Although the company does currently find itself on the wrong side of the cord-cutting trend, Disney won’t be on the wrong side forever. With streaming video launches set for 2018 and 2019, Disney will actually turn the cord-cutting headwind into a subscriber-gaining tailwind. The company will eventually become a sizable Netflix, Inc. (NASDAQ:NFLX) competitor. Because Disney is behind some of the best content in the world, this part of Disney’s business could scale rather quickly.
For the longest time, Wall Street didn’t buy this thesis. Just last week, Walt Disney stock was trading near 52-week lows. In fact, DIS stock has been stuck in neutral since the end of 2014.
That sideways run lines up, more or less, with cord-cutting becoming a nationwide trend.
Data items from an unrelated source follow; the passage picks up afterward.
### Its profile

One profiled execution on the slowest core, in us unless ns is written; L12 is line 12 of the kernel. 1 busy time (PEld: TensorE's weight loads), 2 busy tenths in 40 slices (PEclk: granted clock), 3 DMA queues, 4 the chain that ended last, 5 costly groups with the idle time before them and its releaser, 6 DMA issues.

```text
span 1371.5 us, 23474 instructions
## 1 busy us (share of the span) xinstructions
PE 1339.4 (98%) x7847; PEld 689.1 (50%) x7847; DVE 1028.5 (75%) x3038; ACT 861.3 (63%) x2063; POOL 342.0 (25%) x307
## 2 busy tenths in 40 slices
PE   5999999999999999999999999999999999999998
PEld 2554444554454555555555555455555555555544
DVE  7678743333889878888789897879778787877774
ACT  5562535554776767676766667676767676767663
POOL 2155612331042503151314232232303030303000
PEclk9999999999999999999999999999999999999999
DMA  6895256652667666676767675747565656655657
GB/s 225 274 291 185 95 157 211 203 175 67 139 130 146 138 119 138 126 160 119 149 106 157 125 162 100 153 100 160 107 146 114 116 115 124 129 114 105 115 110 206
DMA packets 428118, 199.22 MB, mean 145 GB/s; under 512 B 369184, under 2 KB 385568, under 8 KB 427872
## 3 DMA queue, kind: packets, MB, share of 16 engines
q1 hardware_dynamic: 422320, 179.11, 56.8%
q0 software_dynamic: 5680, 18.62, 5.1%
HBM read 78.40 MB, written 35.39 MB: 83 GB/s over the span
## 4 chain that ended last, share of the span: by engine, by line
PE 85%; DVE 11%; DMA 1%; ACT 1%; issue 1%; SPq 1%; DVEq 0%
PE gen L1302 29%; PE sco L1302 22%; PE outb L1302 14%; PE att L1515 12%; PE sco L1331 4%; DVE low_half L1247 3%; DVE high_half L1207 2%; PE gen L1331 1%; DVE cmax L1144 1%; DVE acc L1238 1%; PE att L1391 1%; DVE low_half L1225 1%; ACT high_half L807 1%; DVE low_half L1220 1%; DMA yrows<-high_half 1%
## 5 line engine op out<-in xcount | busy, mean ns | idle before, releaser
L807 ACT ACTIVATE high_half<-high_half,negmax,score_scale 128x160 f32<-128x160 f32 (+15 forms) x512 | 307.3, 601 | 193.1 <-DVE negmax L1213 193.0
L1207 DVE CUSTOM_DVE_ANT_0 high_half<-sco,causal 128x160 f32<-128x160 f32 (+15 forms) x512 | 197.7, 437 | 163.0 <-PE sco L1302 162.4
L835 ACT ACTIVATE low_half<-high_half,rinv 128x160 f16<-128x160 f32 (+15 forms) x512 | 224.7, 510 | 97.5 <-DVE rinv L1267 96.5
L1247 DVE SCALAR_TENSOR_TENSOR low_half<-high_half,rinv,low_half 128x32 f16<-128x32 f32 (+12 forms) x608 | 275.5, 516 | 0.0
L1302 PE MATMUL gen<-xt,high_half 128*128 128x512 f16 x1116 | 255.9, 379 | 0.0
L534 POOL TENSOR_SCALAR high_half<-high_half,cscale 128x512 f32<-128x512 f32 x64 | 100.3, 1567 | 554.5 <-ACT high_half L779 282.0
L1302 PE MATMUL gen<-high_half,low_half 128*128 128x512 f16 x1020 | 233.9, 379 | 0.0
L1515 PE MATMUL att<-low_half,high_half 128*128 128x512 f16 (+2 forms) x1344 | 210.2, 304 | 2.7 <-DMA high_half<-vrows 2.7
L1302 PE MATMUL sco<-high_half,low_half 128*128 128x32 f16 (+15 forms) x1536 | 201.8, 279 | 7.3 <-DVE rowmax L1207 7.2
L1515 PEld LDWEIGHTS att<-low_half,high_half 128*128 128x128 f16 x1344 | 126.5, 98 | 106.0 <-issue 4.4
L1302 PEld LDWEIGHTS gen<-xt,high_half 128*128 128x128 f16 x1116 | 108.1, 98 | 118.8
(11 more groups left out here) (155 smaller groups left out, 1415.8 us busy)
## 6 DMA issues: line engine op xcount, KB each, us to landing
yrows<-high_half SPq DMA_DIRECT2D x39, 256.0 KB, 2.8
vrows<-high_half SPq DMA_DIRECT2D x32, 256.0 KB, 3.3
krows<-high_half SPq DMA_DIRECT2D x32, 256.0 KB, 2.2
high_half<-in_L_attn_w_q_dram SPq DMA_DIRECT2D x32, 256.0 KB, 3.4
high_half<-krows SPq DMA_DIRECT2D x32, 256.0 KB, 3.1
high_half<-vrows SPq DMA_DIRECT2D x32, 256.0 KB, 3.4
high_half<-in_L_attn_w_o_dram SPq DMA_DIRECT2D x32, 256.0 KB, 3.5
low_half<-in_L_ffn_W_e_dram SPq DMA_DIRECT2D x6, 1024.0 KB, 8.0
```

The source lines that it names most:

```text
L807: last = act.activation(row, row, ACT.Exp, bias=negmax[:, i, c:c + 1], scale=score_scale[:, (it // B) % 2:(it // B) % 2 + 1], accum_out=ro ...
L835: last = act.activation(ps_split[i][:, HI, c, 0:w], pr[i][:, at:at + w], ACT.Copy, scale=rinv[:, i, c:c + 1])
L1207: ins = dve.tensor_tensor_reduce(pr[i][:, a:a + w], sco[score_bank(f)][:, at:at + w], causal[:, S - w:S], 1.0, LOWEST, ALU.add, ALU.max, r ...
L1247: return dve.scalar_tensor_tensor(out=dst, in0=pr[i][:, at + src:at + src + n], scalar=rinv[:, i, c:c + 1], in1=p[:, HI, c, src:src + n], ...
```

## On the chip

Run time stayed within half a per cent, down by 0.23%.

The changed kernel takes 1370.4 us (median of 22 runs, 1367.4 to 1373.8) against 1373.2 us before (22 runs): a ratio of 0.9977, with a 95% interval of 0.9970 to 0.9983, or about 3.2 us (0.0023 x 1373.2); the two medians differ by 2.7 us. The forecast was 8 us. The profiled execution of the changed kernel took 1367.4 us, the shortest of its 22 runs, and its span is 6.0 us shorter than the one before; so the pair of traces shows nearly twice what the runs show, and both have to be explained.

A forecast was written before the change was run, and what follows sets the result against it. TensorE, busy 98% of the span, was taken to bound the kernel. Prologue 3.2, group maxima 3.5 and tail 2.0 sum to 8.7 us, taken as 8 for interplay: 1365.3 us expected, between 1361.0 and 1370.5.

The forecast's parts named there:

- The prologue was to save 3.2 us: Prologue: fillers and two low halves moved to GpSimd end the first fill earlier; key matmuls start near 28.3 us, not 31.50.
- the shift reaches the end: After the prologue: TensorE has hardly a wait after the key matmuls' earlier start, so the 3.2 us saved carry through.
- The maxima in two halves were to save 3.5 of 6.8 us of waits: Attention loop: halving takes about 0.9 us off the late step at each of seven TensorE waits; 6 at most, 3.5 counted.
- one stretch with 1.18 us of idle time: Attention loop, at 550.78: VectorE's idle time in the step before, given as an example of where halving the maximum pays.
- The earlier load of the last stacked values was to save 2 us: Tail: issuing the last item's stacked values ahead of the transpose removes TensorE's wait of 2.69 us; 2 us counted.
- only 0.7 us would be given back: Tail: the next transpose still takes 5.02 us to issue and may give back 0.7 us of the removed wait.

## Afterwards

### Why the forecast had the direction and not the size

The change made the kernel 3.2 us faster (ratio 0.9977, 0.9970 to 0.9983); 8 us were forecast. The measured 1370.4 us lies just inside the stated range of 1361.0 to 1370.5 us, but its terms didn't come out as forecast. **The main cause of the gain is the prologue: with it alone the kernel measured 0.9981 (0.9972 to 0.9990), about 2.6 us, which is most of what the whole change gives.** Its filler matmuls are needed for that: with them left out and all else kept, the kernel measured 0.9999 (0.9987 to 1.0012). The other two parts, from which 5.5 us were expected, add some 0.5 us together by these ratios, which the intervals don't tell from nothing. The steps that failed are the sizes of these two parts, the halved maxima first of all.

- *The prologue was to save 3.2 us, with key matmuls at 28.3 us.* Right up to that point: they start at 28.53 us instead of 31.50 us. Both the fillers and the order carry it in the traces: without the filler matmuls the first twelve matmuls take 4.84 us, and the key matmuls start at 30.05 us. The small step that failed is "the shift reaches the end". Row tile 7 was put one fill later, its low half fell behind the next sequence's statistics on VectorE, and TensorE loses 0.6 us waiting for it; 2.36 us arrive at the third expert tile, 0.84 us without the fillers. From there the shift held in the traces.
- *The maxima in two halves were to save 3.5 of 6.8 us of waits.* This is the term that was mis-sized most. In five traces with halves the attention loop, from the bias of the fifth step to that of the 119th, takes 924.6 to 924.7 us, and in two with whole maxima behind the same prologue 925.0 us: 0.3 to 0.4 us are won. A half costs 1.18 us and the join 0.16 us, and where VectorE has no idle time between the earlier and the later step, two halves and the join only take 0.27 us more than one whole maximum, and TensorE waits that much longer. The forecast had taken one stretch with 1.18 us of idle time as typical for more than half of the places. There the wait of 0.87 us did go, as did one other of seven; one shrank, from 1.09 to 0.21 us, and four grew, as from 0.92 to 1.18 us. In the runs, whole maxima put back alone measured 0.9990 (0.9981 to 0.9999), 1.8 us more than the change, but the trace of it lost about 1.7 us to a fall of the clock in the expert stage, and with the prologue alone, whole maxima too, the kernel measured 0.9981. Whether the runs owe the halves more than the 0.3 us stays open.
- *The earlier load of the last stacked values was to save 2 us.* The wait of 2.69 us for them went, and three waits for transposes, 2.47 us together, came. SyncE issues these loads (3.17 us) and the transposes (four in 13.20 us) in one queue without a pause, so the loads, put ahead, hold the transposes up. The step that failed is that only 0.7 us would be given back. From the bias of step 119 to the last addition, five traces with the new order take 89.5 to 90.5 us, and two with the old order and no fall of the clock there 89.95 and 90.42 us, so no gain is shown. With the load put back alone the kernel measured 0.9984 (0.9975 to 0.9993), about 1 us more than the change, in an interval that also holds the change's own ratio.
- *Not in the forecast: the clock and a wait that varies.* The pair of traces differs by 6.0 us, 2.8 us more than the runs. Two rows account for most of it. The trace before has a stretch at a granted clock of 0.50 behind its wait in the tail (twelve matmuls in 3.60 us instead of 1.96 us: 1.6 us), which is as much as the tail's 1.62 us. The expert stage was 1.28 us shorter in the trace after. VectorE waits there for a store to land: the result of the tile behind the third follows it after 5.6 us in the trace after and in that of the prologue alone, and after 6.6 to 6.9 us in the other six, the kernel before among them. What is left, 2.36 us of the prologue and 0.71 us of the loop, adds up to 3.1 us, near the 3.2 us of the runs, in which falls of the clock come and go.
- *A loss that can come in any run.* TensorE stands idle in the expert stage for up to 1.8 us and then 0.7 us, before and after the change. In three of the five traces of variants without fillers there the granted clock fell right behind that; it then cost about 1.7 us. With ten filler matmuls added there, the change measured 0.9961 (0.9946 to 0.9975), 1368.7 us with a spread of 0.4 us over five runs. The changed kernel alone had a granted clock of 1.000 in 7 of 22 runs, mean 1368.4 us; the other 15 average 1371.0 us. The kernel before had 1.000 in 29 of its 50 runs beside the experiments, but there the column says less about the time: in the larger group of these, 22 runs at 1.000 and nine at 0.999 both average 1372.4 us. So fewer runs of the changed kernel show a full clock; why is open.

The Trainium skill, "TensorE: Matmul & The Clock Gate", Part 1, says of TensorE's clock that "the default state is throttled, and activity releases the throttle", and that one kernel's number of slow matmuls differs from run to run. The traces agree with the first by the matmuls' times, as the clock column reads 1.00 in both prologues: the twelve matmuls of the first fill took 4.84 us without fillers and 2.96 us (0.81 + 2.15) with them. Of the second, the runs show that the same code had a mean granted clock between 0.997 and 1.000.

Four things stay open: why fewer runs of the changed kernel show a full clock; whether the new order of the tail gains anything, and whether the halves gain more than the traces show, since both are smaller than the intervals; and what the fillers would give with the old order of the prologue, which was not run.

But a quarterly earnings call in which management focused on the company’s streaming video efforts over the next 2 years has changed all that.
Walt Disney stock has bounced big over the past week. This stock looks ready to turn a huge corner, thanks to critical streaming video service launches over the next 2 years which should dramatically shift the narrative in favor of Disney.
Consequently, I’m buying here. DIS stock is gearing up for take-off.
Consumers Love Walt Disney Content
The bull thesis on Walt Disney stock is pretty simple.
Disney is behind some of the best content in the world. From Disney to Pixar to Lucasfilm to Marvel, DIS owns the world’s most robust and diverse content portfolio.
Just look at box office results. DIS is responsible for the top three grossing films in 2016, three of the top four grossing films in 2015, and two of the top four grossing films in 2014. So far this year, Disney is responsible for two of the top three grossing films, and that is before a big Star Wars movie at the end of the year.
Or look at what is popular on Netflix. The “Popular on Netflix” tab is dominated by Netflix originals like Stranger Things, Mindhunter, and Narcos, but Disney movies also make a strong showing on that list. Currently, Disney movies Moana, Beauty & The Beast, Rogue One, Meet the Robinsons, Zootopia, Finding Dory, Doctor Stranger and The Jungle Book are all popular on Netflix.
Walt Disney Stock Will Get Boost From Streaming Video
Clearly, consumers love to watch Disney content.
They just aren’t watching it through traditional cable mediums anymore. They are watching it through Netflix, and that is hurting Disney’s Media Networks business.
But that all gets fixed over the next 2 years when Disney launches its own streaming video platforms.
ESPN Plus is set to launch in Spring 2018. It will essentially be the over-the-top version of ESPN. You get most of the live shows and live events through the ESPN Plus app.
That will fix ESPN’s really big sub churn problem.
A Disney-branded streaming service will debut in the back-half of 2019. This is the big Netflix competitor that will likely have huge success due to Disney’s broad content portfolio. All those Disney movies on Netflix that are super popular now will disappear from Netflix by 2019. They will be available only through Disney’s streaming platform.
Moreover, Disney is taking another page out of the Netflix playbook and delving into original programming. The Disney streaming service will include 4 to 5 exclusive films per year as well as original series. Already in development is a Star Wars live-action series as well as other series based on Monsters and High School Musical.
The biggest kicker? The Disney service will be offered at a substantial discount to Netflix.
Bottom Line on Walt Disney Stock
Disney is set to be a huge player in the streaming video space. Walt Disney stock isn’t priced for this. It’s trading at just 18-times earnings versus a 5-year average price-to-earnings multiple of 20.
That is why I’m buying Walt Disney stock. It’s set to breakout over the next 2 years as Disney fixes its cord-cutting problem by transforming into a formidable Netflix competitor.
As of this writing, Luke Lango was long DIS and NFLX.